*TASK OBJECTIVE*
All lines in the entries below that hold "holds" make up the answer.

(Beginning of DATA FOR THE TASK)

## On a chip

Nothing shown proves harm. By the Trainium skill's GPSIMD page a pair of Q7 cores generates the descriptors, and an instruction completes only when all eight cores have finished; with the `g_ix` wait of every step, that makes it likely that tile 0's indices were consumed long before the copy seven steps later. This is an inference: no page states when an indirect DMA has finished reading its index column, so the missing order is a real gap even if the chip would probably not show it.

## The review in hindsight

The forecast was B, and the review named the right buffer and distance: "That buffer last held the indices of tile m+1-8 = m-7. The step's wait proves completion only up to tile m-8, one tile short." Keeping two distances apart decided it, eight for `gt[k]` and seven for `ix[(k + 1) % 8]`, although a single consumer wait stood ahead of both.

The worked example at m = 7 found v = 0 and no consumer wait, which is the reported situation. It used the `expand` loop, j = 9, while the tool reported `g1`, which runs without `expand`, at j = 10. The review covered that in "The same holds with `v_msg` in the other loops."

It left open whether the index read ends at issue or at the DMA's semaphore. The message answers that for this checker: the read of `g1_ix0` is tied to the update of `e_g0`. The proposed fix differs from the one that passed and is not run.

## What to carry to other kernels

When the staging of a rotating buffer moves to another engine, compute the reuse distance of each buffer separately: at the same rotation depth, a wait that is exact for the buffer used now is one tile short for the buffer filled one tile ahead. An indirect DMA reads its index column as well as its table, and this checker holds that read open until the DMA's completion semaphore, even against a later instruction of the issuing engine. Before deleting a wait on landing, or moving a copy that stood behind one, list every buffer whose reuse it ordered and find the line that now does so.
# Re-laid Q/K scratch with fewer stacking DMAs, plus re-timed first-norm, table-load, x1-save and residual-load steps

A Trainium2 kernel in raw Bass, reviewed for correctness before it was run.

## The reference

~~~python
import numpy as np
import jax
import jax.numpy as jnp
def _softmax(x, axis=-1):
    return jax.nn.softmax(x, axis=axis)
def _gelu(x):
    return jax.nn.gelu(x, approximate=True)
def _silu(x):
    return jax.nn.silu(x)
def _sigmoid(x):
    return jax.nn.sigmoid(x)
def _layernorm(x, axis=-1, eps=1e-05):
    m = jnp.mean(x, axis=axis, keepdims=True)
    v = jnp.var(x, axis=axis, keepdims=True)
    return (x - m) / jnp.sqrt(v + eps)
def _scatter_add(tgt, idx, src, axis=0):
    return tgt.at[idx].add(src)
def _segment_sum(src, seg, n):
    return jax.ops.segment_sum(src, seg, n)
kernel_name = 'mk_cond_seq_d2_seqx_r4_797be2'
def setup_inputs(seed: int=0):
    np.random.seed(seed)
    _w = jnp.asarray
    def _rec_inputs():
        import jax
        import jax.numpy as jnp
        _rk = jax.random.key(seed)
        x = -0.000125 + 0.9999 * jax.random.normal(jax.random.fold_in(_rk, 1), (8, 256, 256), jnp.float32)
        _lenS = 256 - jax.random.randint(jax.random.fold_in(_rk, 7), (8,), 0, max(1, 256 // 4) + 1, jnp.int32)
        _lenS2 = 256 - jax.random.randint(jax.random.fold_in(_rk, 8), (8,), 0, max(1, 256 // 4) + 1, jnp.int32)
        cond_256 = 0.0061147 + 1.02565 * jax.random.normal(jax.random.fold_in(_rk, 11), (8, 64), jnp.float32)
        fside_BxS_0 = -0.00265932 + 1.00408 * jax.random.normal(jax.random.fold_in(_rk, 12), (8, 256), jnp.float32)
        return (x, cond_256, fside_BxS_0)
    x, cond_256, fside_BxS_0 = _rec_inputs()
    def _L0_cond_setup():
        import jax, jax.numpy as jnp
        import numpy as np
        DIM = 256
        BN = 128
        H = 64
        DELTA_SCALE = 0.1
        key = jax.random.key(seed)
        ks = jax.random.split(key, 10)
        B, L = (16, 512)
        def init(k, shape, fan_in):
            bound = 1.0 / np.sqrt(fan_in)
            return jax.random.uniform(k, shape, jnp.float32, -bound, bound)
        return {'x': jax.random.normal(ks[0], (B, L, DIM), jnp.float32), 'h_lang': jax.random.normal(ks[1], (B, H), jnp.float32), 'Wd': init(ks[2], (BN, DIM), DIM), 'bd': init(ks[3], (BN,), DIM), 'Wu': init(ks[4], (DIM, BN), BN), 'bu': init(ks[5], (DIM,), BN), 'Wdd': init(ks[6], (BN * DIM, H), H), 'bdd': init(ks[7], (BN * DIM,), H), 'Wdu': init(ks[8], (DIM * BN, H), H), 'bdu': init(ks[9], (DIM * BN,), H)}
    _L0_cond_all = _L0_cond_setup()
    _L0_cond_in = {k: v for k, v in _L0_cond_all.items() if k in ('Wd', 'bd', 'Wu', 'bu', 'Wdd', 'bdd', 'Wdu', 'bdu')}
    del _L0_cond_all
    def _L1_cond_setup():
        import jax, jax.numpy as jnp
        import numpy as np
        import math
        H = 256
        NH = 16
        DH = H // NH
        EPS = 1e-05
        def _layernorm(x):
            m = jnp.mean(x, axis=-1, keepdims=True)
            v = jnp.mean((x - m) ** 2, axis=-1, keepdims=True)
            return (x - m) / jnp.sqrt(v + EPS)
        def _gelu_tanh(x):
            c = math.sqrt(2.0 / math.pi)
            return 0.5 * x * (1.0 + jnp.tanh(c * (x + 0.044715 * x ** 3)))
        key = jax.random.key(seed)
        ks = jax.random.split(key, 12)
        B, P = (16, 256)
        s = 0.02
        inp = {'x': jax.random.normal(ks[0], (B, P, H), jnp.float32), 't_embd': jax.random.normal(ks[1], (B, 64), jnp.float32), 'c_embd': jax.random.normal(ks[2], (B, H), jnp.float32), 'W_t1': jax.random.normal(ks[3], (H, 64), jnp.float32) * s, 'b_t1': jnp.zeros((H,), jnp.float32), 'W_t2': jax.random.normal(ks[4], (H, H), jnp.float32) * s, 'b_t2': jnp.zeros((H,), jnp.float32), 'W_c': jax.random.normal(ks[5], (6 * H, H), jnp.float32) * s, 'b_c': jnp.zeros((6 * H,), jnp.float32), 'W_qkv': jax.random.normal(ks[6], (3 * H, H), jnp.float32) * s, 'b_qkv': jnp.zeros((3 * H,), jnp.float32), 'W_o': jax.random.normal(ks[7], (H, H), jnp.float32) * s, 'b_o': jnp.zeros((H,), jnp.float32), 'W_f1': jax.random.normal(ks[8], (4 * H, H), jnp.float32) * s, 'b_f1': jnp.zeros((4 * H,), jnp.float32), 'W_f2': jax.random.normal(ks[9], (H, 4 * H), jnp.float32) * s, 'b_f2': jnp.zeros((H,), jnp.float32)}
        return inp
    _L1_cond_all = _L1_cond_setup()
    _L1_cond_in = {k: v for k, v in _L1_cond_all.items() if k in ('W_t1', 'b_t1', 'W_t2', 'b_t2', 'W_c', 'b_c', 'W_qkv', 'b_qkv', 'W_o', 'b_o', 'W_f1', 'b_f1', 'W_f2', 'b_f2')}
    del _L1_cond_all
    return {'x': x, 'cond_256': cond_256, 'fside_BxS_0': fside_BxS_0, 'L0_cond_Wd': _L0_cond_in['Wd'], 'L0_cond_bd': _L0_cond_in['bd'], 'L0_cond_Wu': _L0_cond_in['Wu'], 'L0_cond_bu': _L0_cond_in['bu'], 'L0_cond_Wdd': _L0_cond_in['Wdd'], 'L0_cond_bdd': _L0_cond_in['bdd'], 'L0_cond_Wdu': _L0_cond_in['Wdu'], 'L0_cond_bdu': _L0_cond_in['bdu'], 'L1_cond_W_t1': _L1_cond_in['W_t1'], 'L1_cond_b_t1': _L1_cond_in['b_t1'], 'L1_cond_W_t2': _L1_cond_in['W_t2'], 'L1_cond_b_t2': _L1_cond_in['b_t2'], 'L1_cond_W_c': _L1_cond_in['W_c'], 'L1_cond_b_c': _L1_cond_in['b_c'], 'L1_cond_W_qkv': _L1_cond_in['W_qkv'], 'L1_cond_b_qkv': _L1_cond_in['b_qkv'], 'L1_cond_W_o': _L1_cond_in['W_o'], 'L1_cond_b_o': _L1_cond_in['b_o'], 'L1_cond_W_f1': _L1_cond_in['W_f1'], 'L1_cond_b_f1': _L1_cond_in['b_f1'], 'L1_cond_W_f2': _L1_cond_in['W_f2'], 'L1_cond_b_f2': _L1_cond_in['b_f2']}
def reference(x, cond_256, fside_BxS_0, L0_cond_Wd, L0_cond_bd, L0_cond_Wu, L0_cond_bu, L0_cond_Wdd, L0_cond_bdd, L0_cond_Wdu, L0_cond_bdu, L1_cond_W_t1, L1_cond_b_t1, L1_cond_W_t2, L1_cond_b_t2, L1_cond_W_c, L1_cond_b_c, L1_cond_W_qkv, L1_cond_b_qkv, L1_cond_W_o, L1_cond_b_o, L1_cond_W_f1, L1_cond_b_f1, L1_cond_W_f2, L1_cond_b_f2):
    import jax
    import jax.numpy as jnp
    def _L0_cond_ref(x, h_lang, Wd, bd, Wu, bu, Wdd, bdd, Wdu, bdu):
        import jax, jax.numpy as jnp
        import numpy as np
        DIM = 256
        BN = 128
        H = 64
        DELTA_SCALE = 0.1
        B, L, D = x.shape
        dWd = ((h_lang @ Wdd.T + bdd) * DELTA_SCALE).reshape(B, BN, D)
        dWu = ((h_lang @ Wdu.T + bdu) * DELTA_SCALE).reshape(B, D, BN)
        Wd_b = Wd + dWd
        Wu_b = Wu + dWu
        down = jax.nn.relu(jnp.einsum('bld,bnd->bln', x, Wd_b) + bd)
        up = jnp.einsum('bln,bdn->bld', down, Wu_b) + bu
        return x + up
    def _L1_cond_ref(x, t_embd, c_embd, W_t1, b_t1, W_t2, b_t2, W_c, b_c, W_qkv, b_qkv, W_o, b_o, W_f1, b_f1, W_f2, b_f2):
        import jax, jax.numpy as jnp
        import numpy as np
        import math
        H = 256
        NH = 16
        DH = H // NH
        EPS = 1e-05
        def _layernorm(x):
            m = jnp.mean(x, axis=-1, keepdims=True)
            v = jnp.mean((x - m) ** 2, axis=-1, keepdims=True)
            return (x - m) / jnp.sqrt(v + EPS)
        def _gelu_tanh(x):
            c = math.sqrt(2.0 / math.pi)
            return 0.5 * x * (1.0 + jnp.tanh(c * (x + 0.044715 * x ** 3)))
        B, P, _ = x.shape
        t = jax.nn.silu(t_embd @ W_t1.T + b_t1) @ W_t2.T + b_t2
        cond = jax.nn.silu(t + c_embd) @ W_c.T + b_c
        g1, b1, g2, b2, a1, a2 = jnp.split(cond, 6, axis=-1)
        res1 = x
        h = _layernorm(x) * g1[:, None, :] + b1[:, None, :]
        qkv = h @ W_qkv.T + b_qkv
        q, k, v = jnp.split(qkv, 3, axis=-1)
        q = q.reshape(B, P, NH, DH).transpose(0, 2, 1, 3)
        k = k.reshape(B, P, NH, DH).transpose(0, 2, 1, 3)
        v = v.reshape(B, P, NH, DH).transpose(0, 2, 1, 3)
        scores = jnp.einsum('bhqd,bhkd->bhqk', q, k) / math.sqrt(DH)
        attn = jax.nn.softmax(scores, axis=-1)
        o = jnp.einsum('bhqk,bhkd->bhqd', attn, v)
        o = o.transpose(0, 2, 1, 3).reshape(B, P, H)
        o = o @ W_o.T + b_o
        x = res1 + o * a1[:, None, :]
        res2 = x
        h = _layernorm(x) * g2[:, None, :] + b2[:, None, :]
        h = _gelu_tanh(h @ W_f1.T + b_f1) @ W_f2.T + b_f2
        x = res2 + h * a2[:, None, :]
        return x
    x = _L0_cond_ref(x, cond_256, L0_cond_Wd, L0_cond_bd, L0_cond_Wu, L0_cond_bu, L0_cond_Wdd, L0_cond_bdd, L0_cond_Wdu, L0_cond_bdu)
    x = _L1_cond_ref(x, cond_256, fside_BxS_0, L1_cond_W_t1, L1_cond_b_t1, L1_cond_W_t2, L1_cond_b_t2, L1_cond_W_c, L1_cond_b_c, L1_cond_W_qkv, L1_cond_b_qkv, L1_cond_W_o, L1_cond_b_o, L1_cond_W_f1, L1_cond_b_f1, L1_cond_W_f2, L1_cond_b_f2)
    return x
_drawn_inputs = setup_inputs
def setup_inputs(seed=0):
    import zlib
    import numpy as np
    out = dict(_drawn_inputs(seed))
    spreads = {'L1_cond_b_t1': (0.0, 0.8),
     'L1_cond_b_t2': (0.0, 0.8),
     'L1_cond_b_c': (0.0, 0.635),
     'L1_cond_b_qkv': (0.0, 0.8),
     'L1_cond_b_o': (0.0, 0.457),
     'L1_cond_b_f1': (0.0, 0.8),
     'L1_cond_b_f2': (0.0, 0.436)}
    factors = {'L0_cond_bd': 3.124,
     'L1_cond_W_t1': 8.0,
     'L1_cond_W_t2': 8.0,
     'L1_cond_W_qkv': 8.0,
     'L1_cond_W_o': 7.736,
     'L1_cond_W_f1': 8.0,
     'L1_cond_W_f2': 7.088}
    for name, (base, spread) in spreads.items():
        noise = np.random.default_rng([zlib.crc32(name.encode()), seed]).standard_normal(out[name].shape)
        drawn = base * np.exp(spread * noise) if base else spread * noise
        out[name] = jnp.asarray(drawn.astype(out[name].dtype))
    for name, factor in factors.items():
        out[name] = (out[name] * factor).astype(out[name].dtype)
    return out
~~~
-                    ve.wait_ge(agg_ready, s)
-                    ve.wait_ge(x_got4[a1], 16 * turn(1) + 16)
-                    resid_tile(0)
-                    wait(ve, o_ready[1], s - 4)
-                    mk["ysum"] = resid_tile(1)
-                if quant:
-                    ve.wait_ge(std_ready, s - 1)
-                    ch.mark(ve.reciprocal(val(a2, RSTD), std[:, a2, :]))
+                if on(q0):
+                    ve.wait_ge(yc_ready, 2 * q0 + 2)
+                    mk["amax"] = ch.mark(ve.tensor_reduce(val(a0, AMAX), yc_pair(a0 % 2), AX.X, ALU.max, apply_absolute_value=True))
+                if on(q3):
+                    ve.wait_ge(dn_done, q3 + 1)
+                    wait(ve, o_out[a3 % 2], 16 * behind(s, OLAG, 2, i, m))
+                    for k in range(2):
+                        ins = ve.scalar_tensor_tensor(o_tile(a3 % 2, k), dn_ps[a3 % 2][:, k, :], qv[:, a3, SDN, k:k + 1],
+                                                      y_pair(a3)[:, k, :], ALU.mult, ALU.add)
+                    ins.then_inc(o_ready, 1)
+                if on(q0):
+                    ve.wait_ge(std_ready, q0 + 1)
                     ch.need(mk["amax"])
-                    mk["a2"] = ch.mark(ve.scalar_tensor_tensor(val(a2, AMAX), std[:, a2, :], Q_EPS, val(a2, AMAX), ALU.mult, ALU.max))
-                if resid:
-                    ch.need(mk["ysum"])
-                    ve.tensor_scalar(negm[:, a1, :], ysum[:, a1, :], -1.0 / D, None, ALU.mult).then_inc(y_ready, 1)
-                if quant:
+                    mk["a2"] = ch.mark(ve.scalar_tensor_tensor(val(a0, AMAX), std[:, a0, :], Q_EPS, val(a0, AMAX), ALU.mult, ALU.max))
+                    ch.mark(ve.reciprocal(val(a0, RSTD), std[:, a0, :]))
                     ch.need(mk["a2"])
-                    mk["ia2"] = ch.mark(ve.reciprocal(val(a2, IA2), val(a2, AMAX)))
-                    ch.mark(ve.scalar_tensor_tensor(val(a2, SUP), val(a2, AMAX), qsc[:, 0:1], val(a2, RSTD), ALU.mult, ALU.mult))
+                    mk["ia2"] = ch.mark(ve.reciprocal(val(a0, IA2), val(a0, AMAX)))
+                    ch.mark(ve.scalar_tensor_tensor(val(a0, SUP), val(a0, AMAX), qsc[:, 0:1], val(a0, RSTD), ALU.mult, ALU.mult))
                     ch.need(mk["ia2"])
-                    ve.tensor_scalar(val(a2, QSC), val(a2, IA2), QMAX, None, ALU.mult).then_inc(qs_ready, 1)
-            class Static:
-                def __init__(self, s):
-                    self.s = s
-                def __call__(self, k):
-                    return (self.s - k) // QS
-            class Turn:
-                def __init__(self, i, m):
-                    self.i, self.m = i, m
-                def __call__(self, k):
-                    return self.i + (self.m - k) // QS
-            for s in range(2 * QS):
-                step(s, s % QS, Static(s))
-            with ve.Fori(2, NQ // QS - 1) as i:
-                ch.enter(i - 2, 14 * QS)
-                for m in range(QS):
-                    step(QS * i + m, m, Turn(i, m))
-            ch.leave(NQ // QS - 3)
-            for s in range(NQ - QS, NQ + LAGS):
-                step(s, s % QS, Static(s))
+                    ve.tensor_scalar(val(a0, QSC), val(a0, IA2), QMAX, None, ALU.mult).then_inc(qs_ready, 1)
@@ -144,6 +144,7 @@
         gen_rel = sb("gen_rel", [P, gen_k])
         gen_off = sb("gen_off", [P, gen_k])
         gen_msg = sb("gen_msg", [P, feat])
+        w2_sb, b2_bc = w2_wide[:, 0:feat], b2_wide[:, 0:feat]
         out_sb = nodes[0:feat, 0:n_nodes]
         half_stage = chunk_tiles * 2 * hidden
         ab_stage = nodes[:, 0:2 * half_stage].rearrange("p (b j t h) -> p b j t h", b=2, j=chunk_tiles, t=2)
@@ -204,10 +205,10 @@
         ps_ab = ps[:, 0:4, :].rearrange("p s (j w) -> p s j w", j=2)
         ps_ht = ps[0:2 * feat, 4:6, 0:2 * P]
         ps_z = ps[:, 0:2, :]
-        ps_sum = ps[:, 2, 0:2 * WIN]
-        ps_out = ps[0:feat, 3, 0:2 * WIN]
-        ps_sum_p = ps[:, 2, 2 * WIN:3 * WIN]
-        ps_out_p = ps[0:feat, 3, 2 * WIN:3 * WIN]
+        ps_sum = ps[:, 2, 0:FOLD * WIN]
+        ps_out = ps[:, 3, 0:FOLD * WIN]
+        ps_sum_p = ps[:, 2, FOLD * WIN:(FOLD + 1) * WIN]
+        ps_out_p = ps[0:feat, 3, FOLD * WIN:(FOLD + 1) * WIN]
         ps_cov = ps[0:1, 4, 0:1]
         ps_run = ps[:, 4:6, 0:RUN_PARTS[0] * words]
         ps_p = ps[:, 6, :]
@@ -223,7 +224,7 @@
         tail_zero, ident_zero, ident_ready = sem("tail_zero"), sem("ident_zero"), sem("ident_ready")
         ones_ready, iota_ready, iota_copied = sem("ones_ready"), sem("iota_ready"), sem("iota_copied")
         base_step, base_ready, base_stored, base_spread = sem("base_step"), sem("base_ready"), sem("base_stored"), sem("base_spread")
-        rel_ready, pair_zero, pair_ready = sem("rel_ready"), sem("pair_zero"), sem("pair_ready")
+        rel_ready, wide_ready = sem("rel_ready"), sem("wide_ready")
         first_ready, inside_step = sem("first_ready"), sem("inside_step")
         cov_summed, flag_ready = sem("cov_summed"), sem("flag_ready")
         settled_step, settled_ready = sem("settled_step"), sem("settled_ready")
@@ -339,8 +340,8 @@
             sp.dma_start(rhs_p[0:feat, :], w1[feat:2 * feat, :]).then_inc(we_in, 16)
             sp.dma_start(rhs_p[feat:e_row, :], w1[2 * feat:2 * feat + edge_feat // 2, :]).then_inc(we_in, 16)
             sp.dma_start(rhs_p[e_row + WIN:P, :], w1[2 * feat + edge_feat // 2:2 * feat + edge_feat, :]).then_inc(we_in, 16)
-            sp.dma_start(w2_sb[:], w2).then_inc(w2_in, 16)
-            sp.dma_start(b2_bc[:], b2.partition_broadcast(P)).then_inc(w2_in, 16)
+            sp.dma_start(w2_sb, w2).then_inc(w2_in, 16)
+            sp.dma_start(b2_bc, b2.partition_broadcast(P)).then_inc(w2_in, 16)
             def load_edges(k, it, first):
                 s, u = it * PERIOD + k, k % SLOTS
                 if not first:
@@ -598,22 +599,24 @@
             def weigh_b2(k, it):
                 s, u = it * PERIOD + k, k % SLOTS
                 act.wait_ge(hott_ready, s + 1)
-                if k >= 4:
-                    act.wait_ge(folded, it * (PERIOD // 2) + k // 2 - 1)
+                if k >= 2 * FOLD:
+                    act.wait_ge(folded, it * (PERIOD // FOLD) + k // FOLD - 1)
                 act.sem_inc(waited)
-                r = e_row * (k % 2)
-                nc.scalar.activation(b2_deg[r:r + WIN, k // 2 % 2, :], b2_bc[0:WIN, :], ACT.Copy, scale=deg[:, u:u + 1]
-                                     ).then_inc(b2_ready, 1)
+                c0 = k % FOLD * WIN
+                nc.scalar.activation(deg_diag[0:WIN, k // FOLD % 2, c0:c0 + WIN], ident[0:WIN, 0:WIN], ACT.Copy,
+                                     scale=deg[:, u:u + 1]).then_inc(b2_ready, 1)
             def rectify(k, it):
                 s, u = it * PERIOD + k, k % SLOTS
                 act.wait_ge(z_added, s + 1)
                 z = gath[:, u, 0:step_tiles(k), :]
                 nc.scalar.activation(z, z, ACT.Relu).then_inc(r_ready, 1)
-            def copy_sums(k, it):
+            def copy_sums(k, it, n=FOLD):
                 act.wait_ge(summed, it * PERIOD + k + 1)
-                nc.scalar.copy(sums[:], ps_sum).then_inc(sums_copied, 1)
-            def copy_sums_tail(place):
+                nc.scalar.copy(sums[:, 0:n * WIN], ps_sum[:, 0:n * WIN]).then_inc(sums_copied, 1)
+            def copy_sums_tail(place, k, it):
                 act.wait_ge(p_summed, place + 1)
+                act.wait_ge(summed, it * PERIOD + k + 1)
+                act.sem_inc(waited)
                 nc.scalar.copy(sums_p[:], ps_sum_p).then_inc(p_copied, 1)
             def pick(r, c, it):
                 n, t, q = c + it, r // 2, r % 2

(End of DATA FOR THE TASK)

*SOLUTION TO THIS EXERCISE*
The worked example at m = 7 found v = 0 and no consumer wait, which is the reported situation. It used the `expand` loop, j = 9, while the tool reported `g1`, which runs without `expand`, at j = 10. The review covered that in "The same holds with `v_msg` in the other loops."
When the staging of a rotating buffer moves to another engine, compute the reuse distance of each buffer separately: at the same rotation depth, a wait that is exact for the buffer used now is one tile short for the buffer filled one tile ahead. An indirect DMA reads its index column as well as its table, and this checker holds that read open until the DMA's completion semaphore, even against a later instruction of the issuing engine. Before deleting a wait on landing, or moving a copy that stood behind one, list every buffer whose reuse it ordered and find the line that now does so.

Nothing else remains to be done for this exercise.